В комнату, в которой ждал Грю Кролл, вели несколько каменных ступеней. Там было сухо и темно. На столе в середине комнаты неровно, дымя, горела лампа. На стуле висел халат, и Картус набросил его. Не входя в круг света от лампы, поодаль от стола стоял мужчина, но даже в полутьме Картус смог разглядеть, что он высок и абсолютно лыс.
– Доброго вам дня, - в голосе мужчины слышалось хорошее образование.
– И вашему дому и роду, - ответил Картус.
– Присаживайтесь, прошу вас. Как вы, несомненно, поняли из того письма, которое я вам послал, я представляю Благодетельный Анклав. Прежде, чем мы продолжим, я должен попросить вас прочесть и подписать вот это обязательство хранить молчание о нашей беседе. Не торопитесь.
Он подвинул к Картусу лист бумаги, лежавший на столе. Это был всеобъемлющий документ, обязывающий Картуса молчать обо всем, что будет обсуждаться, под страхом «крайнего неудовольствия» Благодетельного Анклава - что было вежливым эвфемизмом смертной казни. Картус прочел документ дважды.
– Здесь… нет ничего противозаконного?
– Сударь! - в голосе прозвучали нотки возмущения.
Картус пожал плечами и расписался. Бумага исчезла из его пальцев и скрылась в ларце на дальнем конце стола.
– Отлично. Перейдем к делу. Хотите чего-нибудь выпить? Закурить? Вдохнуть? Нет? Очень хорошо.
Молчание.
– Как вы, наверно, уже догадались, меня зовут не Глю Кролл. Я младший администратор Благодетельного Анклава.
Картус крякнул себе под нос, убедившись, что его подозрения подтвердились, и почесал ухо.
– Мессир Картус, что вам известно о Понтийском мосте?

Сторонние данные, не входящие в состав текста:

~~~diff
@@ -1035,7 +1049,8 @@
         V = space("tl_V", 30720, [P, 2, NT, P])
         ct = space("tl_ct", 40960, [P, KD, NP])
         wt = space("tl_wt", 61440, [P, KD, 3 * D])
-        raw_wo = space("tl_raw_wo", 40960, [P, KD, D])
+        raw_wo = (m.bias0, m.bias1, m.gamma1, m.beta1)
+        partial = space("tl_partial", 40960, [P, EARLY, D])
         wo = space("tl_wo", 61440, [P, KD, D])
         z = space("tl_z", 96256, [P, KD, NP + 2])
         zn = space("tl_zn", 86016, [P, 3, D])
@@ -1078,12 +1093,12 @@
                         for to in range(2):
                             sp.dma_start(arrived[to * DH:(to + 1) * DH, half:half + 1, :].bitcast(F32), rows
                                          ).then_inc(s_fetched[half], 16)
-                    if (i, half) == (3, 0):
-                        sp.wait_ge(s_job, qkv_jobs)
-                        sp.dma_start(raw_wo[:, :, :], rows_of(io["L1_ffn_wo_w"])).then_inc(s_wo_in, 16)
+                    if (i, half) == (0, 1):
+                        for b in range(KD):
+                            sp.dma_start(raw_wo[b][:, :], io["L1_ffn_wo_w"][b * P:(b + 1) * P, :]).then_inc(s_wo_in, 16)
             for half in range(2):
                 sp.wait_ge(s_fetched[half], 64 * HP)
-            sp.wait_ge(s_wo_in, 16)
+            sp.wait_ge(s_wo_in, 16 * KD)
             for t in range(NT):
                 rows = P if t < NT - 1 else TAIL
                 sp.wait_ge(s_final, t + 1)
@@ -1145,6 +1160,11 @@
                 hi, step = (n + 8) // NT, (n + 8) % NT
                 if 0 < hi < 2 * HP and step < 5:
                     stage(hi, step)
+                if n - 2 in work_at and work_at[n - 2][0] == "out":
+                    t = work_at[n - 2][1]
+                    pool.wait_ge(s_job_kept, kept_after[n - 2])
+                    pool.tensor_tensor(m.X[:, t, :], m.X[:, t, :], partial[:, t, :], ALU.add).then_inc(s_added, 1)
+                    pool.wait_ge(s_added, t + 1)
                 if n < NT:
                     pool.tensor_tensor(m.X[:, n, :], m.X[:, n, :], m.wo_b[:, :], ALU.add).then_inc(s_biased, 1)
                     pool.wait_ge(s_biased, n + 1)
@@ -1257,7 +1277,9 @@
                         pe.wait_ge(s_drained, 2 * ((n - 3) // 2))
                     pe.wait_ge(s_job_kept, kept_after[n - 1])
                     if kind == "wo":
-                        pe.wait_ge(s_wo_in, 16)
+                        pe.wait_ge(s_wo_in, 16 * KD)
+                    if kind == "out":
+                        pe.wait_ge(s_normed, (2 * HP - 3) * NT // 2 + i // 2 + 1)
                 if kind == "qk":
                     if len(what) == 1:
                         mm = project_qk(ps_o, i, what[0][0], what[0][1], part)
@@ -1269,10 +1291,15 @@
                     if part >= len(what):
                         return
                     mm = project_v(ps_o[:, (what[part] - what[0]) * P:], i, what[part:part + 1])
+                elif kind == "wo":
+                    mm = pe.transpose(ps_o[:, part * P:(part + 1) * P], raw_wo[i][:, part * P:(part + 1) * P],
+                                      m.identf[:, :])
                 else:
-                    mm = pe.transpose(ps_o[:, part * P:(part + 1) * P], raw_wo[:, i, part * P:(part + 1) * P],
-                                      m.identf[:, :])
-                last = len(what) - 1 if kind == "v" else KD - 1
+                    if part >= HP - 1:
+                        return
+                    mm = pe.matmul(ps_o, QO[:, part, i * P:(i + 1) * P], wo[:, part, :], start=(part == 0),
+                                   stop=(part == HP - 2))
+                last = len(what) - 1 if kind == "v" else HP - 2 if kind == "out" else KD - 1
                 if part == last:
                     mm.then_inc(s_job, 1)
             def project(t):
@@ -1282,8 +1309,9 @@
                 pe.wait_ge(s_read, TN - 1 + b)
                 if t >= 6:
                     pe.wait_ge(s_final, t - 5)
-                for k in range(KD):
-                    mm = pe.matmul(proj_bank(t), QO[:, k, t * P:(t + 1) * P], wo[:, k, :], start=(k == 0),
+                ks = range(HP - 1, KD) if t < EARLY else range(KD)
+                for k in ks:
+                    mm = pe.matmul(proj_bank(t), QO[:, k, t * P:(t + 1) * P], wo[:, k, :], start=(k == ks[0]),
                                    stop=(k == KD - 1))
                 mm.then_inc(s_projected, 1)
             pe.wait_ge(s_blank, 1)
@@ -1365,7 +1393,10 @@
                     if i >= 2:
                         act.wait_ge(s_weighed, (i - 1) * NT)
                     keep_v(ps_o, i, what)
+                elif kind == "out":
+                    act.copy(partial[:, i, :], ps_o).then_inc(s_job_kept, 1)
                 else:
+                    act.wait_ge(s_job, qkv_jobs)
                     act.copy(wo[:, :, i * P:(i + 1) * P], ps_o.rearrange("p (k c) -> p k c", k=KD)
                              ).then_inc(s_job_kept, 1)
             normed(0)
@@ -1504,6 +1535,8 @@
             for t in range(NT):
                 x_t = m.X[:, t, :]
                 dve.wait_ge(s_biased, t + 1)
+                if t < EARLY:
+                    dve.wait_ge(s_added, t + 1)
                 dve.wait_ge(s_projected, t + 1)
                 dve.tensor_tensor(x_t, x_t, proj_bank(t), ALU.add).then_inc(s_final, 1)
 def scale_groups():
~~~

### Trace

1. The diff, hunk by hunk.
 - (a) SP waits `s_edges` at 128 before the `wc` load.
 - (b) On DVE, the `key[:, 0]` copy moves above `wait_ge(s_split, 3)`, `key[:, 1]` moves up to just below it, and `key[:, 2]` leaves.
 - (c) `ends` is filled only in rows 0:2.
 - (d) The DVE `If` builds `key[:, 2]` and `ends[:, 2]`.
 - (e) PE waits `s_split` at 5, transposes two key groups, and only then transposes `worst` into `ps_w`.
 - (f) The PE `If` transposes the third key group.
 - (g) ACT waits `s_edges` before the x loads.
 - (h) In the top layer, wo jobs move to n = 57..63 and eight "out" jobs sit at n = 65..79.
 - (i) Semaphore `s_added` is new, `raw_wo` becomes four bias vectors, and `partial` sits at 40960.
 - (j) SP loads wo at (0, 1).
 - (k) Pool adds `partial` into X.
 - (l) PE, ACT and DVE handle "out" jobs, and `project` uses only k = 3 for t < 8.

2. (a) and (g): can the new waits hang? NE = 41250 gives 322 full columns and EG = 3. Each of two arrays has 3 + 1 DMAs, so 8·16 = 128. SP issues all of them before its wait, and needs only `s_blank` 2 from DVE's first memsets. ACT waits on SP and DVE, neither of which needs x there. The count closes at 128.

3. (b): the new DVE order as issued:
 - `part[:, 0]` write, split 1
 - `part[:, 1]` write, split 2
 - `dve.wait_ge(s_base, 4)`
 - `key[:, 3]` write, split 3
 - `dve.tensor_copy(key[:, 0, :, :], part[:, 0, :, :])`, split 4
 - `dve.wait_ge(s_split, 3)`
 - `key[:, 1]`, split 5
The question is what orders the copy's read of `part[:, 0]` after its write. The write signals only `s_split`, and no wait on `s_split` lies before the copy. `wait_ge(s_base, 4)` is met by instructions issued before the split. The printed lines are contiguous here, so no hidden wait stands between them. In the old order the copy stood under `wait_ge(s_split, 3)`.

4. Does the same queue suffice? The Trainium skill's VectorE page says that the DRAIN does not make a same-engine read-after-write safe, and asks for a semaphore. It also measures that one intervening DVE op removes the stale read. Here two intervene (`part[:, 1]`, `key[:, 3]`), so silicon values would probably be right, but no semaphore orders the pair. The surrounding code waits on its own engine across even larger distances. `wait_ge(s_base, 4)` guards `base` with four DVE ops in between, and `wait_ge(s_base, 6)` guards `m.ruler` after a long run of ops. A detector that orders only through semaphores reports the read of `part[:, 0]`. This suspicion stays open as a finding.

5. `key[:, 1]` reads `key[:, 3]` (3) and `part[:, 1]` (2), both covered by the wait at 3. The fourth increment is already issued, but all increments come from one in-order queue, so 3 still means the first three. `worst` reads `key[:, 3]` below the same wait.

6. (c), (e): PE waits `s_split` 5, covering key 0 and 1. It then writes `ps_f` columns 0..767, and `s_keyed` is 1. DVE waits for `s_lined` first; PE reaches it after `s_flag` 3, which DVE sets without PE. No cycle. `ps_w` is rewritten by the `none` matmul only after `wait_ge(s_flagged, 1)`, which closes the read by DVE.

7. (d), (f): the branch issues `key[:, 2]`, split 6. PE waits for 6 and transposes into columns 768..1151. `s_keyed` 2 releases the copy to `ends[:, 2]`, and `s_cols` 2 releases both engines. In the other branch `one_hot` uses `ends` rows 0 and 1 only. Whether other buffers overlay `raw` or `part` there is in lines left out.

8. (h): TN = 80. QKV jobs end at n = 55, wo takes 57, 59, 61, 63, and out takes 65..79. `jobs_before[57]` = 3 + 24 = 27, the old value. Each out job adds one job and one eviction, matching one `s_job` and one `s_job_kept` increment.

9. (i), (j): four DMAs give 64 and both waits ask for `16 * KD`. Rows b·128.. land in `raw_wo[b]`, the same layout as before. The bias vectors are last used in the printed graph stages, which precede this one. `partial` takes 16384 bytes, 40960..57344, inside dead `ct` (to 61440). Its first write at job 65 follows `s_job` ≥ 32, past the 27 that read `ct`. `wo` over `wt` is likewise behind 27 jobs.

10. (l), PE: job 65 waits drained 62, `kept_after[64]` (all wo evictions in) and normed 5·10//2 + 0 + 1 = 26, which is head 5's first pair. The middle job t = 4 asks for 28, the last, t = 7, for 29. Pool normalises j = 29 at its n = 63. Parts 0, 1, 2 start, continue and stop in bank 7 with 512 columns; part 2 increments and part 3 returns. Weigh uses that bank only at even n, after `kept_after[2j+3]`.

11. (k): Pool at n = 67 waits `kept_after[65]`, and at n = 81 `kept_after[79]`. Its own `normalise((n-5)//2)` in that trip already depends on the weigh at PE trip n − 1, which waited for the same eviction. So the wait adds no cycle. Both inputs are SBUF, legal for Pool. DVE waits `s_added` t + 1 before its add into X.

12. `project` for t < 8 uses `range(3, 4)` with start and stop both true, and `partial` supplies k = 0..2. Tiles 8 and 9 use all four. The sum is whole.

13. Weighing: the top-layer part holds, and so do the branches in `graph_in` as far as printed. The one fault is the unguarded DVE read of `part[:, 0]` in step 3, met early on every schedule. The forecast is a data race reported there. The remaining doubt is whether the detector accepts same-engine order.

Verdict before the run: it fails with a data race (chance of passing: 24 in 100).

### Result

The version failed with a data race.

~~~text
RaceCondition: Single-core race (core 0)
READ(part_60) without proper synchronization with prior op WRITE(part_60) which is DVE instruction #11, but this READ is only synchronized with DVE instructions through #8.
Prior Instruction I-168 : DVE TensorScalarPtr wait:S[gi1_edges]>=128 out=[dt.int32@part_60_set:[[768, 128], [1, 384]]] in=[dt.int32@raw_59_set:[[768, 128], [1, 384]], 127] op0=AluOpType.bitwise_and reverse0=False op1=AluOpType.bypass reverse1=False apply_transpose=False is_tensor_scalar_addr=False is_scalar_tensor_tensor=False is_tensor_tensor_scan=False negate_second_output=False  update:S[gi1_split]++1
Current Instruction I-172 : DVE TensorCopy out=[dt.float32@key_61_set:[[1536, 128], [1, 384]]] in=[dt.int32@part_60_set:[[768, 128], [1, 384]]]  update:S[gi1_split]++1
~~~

– То же, что и всем. Национальное достояние. Городская достопримечательность. Производит большое впечатление, если вам, конечно, нравятся такие вещи. Построен из самоцветов и магии. Не все камни высшего качества, хотя опора моста венчается розовым алмазом величиной с детский кулак, по слухам, безупречным…
– Замечательно. Вам приходилось слышать термин «период полураспада магии»?

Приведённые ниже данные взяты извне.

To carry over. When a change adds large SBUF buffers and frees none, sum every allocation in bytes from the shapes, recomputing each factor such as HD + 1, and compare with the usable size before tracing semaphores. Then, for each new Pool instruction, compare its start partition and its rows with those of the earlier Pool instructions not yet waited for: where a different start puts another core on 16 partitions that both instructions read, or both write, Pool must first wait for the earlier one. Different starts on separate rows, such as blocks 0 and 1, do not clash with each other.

Такого термина Картус не знал. Во всяком случае, не помнил.
– Слышать, конечно, приходилось, - сказал он, - но сам я не волшебник, так что…
– Период полураспада магии, мессир, это нигромантический термин, означающий срок, в течение которого существует магия, сотворенная магом, колдуном, ведьмой, или иным волшебником, после его или ее смерти. Заклинания и тому подобные фокусы простой деревенской ведьмы нередко исчезают бесследно в момент ее смерти. На другом конце шкалы мы наблюдаем такие феномены, как Змееморье, в водах которого до сих пор резвятся и наслаждаются жизнью чисто магические морские змии, хотя прошло уже девять тысяч лет с момента казни Килимвай Ла, создавшего их.